WORK TO COMPLETE
In the listing below, locate the line that contains "slot reloaded too" and the line that contains "- For j=10: evens". Restate word for word those two lines and every line between them, and nothing else.
··· SOURCE MATERIAL
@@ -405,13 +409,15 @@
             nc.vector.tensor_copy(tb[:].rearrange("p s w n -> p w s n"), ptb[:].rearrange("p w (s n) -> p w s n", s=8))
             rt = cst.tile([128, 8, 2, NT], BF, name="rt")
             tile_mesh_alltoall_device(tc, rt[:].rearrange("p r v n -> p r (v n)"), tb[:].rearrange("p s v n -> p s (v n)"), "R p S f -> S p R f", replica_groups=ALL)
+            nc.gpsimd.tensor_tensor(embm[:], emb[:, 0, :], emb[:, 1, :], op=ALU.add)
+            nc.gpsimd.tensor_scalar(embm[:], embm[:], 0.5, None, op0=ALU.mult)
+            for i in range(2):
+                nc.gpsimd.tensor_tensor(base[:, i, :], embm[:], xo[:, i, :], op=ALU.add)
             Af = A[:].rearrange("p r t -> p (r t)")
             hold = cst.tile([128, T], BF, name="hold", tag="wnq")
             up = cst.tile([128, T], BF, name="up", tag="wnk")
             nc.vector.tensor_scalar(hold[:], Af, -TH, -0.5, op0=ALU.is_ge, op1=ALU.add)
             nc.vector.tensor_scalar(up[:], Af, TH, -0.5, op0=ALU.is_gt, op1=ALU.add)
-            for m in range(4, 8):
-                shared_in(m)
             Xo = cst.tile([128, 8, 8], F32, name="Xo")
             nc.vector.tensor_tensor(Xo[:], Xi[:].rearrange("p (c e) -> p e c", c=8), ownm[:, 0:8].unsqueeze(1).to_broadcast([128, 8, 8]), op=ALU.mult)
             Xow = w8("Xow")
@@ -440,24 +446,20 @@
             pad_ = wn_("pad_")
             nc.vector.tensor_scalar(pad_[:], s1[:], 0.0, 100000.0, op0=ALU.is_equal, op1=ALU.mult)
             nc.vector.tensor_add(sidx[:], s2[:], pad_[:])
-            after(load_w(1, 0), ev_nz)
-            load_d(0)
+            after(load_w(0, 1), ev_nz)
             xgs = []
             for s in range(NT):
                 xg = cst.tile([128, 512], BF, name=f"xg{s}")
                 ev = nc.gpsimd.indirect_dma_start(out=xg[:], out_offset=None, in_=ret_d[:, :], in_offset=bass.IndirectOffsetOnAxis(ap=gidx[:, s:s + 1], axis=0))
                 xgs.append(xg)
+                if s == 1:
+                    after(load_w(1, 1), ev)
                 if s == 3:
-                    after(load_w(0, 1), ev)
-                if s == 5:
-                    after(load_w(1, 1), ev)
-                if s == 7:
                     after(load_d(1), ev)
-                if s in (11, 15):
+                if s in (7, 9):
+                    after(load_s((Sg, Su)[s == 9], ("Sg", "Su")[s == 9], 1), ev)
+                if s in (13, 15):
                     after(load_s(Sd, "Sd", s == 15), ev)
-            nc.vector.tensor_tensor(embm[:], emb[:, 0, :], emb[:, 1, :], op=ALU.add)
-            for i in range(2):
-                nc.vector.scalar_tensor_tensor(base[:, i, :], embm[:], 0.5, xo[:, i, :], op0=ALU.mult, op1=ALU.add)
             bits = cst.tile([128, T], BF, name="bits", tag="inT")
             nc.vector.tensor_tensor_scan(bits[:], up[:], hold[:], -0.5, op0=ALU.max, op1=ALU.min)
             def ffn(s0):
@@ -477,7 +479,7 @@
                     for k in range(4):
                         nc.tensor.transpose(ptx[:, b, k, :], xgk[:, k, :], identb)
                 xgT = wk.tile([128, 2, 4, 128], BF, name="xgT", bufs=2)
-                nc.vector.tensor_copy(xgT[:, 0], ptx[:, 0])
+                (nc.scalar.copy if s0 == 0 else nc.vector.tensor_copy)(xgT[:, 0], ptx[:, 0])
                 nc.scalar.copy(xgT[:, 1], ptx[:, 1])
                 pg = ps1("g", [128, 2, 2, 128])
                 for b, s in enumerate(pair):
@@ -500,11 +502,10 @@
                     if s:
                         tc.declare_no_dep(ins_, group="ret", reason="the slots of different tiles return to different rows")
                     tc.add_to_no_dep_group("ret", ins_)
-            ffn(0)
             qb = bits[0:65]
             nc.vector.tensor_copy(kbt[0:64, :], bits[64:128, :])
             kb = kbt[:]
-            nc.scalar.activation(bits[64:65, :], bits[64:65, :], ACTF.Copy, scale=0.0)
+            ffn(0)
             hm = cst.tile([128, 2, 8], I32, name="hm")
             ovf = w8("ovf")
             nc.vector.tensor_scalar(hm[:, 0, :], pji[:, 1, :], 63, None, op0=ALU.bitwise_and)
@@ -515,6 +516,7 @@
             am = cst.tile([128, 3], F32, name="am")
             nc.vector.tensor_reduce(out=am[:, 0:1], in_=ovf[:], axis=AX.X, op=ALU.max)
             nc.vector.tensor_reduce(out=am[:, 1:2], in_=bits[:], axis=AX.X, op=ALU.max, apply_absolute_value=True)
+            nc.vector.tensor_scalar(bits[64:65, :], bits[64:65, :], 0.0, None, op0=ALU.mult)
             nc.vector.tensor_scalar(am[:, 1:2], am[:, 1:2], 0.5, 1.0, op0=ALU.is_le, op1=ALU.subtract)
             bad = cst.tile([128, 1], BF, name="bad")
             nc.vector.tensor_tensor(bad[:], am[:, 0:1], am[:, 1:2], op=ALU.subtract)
······
··· SOURCE MATERIAL
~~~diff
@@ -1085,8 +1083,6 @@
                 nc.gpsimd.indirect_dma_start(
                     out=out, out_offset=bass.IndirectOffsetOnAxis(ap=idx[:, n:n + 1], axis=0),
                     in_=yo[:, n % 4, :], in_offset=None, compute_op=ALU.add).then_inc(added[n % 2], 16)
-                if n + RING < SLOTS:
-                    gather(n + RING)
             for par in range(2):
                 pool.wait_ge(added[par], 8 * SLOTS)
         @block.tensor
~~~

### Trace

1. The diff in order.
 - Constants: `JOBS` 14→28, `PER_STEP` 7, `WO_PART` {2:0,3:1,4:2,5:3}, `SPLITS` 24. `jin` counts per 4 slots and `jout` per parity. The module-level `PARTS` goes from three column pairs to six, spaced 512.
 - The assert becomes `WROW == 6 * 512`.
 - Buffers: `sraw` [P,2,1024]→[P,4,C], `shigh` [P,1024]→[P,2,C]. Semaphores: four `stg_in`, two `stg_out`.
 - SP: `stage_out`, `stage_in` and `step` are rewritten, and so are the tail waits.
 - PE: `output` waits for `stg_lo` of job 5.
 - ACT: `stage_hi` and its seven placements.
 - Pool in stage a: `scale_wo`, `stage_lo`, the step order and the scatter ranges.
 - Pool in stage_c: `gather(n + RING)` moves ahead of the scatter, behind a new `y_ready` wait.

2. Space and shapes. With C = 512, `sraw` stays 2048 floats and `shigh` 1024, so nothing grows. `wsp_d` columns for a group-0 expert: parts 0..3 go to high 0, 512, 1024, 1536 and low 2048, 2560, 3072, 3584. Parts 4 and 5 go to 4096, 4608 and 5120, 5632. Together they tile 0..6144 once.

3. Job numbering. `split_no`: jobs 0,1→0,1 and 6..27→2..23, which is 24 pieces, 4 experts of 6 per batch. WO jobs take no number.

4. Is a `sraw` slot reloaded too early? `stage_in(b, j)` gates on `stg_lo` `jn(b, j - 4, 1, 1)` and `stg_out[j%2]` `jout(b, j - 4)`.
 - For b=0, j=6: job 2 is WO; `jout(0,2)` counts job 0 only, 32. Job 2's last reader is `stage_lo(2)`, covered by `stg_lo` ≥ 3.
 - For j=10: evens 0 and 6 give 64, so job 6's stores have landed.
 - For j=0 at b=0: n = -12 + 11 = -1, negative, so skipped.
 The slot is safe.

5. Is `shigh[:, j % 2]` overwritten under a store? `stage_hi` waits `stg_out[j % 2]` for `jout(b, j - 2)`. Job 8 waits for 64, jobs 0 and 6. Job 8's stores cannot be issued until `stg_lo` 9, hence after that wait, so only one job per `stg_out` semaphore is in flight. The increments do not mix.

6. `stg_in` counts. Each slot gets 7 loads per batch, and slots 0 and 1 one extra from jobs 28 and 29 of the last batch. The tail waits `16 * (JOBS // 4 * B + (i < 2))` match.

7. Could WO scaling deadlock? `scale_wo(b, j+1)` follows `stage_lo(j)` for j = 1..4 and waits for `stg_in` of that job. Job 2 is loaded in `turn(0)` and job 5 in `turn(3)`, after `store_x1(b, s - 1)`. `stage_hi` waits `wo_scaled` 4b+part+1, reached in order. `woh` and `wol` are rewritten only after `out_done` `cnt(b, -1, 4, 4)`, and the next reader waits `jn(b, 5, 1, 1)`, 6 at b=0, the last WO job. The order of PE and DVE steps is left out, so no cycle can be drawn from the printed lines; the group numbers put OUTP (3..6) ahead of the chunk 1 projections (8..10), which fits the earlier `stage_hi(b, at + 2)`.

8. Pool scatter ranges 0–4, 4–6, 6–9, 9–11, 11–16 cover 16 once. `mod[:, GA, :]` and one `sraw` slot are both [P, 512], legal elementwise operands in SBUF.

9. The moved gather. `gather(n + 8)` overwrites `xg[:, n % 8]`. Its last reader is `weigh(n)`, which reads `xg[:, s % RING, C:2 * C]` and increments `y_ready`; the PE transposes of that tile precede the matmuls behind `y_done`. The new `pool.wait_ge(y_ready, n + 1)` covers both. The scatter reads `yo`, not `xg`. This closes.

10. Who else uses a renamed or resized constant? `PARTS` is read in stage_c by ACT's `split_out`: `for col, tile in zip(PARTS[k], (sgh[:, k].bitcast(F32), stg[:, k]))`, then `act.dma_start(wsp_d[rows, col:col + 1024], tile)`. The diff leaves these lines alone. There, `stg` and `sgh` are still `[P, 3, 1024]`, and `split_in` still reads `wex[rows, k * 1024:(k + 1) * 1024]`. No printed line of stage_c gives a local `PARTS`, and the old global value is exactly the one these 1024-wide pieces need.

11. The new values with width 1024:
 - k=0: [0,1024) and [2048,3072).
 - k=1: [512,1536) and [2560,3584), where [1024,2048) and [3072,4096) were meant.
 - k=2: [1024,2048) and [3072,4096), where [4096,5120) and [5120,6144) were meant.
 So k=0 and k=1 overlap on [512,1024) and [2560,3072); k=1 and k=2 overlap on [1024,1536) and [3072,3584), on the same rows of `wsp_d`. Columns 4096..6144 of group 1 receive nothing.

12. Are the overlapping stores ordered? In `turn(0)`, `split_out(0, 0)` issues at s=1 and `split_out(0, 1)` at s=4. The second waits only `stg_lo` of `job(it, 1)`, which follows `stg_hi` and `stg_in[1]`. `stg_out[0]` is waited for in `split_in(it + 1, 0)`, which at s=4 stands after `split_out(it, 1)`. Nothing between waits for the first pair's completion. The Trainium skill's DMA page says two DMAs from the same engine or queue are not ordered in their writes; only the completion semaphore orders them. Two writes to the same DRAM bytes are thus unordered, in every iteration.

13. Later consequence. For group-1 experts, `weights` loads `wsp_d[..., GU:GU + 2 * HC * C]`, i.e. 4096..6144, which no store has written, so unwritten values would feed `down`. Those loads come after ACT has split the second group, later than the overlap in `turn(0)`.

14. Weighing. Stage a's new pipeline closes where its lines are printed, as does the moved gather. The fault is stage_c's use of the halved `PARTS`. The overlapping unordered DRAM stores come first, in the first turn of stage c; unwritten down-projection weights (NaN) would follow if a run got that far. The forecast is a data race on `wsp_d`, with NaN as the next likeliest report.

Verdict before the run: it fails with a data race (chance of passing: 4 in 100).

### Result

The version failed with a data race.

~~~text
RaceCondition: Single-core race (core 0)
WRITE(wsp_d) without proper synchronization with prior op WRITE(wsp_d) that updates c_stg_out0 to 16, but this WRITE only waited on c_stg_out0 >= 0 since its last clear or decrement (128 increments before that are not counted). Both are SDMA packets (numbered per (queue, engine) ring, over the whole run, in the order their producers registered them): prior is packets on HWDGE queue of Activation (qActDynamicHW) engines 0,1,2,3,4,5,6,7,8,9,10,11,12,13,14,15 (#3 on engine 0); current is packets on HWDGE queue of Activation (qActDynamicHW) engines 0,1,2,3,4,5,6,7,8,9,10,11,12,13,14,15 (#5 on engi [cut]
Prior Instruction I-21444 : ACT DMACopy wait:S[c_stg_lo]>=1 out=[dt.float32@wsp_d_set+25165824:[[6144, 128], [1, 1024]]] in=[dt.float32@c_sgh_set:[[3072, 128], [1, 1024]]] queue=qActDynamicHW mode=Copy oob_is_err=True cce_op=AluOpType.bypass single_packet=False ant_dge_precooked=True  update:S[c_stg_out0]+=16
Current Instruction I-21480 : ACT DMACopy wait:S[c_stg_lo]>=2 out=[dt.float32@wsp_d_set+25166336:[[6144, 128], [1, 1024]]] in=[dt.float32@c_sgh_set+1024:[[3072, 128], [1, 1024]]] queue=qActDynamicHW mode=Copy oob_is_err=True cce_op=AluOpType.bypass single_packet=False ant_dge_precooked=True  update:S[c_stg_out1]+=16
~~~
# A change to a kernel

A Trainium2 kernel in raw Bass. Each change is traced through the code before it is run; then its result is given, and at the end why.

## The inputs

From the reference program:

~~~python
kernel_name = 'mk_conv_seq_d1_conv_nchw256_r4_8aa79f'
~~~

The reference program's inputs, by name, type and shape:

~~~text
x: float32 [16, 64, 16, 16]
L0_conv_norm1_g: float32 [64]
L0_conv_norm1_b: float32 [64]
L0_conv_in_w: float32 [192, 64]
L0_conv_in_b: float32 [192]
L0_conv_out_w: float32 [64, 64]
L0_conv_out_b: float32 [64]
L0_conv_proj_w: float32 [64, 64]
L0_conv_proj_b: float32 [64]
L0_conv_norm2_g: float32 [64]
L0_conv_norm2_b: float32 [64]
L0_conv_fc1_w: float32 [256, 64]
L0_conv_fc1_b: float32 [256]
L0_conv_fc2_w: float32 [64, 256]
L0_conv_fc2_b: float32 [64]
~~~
······
OUTPUT
4. Is a `sraw` slot reloaded too early? `stage_in(b, j)` gates on `stg_lo` `jn(b, j - 4, 1, 1)` and `stg_out[j%2]` `jout(b, j - 4)`.
 - For b=0, j=6: job 2 is WO; `jout(0,2)` counts job 0 only, 32. Job 2's last reader is `stage_lo(2)`, covered by `stg_lo` ≥ 3.
 - For j=10: evens 0 and 6 give 64, so job 6's stores have landed.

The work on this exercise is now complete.